Welcher Film? Ein Reisebericht

Welcher Film? Ein Reisebericht

In Gedenken an Horst Brühmann
Universitäts-Hörsaal im Jahr 1969

Dass Wissenschaftskritik in Wahrheit immer schon auch eine Auseinandersetzung mit den Grundlagen der eigenen Kritik bedeutete, macht Hermann Kocyba anhand von Selbstverständnisdiskussionen einer Gruppe von Adorno-Schülern nach Adornos Tod deutlich, zu denen der kürzlich verstorbene wissenschaftliche Übersetzer Horst Brühmann gehörte.

1968 war die Universität Schauplatz lautstarker studentischer Wissenschaftskritik, die angesichts der Ausklammerung der Verflechtungen von Wissenschaft, NS-Staat und Vernichtungspolitik aus dem Selbstverständnis der vermeintlich unpolitischen Wissenschaften ein verändertes Verständnis des Verhältnisses von Wissenschaft, Gesellschaft und Staat forderte.
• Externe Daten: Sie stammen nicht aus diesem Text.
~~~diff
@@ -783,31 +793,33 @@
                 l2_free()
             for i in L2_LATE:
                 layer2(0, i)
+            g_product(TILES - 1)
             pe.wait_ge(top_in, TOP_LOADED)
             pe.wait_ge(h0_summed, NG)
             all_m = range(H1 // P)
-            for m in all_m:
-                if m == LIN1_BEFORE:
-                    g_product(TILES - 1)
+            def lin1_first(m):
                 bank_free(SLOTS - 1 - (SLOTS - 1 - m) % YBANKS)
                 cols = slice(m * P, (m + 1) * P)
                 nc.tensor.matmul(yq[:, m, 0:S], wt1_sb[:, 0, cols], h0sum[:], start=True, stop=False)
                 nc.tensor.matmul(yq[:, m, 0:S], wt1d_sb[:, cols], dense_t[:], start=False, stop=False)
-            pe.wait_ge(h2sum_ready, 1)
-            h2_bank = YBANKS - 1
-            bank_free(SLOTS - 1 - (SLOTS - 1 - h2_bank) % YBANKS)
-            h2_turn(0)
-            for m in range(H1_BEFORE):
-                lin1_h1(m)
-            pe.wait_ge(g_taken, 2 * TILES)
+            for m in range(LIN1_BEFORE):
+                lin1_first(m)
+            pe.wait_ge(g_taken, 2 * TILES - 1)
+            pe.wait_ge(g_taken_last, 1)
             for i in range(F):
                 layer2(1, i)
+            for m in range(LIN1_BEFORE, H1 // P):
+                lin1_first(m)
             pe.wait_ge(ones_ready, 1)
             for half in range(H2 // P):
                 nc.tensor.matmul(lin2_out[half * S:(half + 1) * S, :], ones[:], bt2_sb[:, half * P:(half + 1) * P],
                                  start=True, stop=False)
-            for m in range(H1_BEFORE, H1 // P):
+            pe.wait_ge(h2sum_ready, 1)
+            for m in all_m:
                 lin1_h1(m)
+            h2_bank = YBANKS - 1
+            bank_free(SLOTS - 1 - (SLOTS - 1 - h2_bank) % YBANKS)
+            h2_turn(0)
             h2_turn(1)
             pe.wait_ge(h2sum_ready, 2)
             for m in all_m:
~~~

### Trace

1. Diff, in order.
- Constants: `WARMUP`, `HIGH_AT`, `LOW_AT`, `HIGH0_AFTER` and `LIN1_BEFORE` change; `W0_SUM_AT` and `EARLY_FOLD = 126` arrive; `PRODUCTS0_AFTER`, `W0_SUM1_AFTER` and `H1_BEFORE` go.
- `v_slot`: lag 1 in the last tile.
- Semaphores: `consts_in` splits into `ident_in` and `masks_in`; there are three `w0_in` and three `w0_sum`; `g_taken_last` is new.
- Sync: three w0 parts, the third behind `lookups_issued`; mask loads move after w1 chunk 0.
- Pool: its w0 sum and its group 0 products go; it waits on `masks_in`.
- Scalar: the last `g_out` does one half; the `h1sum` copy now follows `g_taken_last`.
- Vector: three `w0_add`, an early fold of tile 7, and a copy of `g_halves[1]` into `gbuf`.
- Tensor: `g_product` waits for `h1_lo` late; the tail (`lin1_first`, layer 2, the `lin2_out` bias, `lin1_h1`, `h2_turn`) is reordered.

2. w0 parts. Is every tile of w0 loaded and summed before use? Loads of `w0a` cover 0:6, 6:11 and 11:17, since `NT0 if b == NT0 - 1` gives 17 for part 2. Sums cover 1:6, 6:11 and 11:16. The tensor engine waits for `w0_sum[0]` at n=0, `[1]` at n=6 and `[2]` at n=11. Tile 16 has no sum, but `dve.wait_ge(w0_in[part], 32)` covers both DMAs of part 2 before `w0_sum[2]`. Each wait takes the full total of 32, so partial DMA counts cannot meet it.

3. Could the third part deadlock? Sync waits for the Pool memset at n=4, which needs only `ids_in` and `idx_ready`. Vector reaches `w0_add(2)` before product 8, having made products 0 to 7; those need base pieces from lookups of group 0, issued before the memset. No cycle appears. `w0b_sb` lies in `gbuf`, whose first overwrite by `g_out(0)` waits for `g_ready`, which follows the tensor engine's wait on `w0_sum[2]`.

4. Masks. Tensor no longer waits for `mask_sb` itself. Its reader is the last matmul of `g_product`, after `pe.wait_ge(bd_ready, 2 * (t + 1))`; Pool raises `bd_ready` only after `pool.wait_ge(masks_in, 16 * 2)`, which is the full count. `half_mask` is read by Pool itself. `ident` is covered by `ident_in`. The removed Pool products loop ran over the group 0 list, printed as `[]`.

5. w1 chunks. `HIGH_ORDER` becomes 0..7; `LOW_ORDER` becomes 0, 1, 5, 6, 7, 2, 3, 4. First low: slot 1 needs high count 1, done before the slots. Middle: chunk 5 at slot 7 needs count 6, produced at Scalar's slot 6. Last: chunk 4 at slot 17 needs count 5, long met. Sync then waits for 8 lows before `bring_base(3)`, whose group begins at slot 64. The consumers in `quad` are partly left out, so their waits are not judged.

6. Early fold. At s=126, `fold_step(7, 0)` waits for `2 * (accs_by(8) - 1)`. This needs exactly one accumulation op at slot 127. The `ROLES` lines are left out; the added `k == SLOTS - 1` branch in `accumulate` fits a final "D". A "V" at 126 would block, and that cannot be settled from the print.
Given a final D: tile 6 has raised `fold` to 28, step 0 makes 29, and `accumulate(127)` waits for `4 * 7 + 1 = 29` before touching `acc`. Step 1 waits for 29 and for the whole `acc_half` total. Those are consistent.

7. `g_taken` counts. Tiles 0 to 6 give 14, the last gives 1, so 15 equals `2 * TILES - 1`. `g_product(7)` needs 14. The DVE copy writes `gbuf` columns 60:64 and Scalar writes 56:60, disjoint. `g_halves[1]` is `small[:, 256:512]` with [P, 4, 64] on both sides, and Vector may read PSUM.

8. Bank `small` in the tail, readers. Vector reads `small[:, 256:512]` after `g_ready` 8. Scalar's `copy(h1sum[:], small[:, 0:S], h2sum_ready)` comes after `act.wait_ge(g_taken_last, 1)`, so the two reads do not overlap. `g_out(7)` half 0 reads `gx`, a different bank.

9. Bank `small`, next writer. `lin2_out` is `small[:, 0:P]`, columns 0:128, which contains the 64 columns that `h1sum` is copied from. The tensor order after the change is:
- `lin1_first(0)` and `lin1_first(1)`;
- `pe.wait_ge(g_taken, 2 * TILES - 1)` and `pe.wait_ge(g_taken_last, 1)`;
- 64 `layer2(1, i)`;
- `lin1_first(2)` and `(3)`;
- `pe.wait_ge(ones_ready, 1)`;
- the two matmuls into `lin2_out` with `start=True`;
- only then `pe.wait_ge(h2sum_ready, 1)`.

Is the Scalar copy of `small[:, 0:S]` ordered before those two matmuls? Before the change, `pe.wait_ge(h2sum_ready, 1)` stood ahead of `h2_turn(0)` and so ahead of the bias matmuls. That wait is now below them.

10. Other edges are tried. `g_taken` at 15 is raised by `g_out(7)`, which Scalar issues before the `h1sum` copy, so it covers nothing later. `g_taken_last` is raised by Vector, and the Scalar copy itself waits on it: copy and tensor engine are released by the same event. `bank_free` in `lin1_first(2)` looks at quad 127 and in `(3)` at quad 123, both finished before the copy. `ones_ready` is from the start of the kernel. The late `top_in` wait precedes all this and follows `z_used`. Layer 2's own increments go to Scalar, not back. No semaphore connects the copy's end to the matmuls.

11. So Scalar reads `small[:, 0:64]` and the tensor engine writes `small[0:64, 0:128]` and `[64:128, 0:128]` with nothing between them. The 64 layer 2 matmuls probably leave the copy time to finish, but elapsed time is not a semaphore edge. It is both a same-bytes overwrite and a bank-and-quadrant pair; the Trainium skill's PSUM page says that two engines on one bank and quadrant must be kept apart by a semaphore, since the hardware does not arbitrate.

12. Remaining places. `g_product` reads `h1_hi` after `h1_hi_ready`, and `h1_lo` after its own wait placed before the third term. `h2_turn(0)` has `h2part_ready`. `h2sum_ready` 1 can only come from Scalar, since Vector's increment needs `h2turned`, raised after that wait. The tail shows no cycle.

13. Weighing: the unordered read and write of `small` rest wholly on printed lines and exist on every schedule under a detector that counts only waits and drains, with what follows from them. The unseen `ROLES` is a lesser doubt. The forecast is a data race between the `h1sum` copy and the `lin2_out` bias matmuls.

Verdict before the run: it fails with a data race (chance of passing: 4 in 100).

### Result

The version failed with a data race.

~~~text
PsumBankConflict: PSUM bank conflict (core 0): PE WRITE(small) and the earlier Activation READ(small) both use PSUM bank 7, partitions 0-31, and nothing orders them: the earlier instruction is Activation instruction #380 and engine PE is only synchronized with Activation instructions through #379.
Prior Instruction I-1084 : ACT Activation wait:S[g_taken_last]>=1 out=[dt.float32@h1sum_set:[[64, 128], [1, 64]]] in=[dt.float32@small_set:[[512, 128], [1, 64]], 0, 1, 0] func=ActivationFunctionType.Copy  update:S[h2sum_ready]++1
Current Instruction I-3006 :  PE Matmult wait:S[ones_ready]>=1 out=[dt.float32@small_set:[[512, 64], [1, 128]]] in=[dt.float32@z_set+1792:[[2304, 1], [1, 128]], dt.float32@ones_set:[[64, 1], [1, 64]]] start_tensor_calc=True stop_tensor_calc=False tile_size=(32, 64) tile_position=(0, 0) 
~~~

Sie berief sich dabei auf Autoren wie Adorno, Horkheimer und Marcuse. Heute ist studentische Kritik aktueller Wissenschaftspraxis dem Verdacht ausgesetzt, sie laufe im Kern auf eine diskussionsunwillige Cancel Culture hinaus, in der sich hinter einer Fassade aus Versatzstücken kritischer Theorie letztlich rein machtpolitische Interessenkämpfe abspielten.
 

Erinnerung an Horst Brühmann

Es war im Wintersemester 1969/70 in einem Seminar von Hermann Schweppenhäuser, einer Asylstätte für eine ganze Reihe von durch Adornos Tod verwaisten… nun, ich stocke bereits: von „Studierenden“ hätten wir damals nicht gesprochen. Eine kleine Gruppe jedenfalls, die sich intensiv beteiligte, fiel mir auf, alles Anfangssemester wie ich. Neben Horst Brühmann bestand die Gruppe aus Irmgard Schultz und Hans Kretschmar.

Horst, den ich erst in den darauffolgenden Semestern näher kennenlernte, habe ich zunächst als sehr reflektierten „Gebrauchswerttheoretiker“ erlebt. Kapitalismus, das hieß damals ja Herrschaft der Abstraktion, der abstrakten Arbeit, der abstrakten Zeit, bedeutete die Unterjochung des Triebhaft-Natürlichen, des Besonderen, des Individuellen, Einzigartigen, der Bedürfnisnatur des Menschen. Befreiung meinte das Aufsprengen des universellen Nexus von Abstraktion und Herrschaft, Glück die Befriedigung von Bedürfnissen ohne Ausbeutung, ohne Wettbewerb und Tauschlogik. Und der Name des Statthalters von Freiheit und Glück war Gebrauchswert, auch er im Kapitalismus verstümmelt und der Verwertungslogik unterworfen. Die Rehabilitation des Gebrauchswerts, seine Befreiung aus dem Sklavenhaus der Abstraktion war revolutionäre Tat. Wolfgang Pohrt und Ulrich Erckenbrecht, Wolfgang Fritz Haug und Horst Kurnitzky hatten wichtige Bausteine für die hier etwas frei stilisierte Emanzipationstheorie geliefert.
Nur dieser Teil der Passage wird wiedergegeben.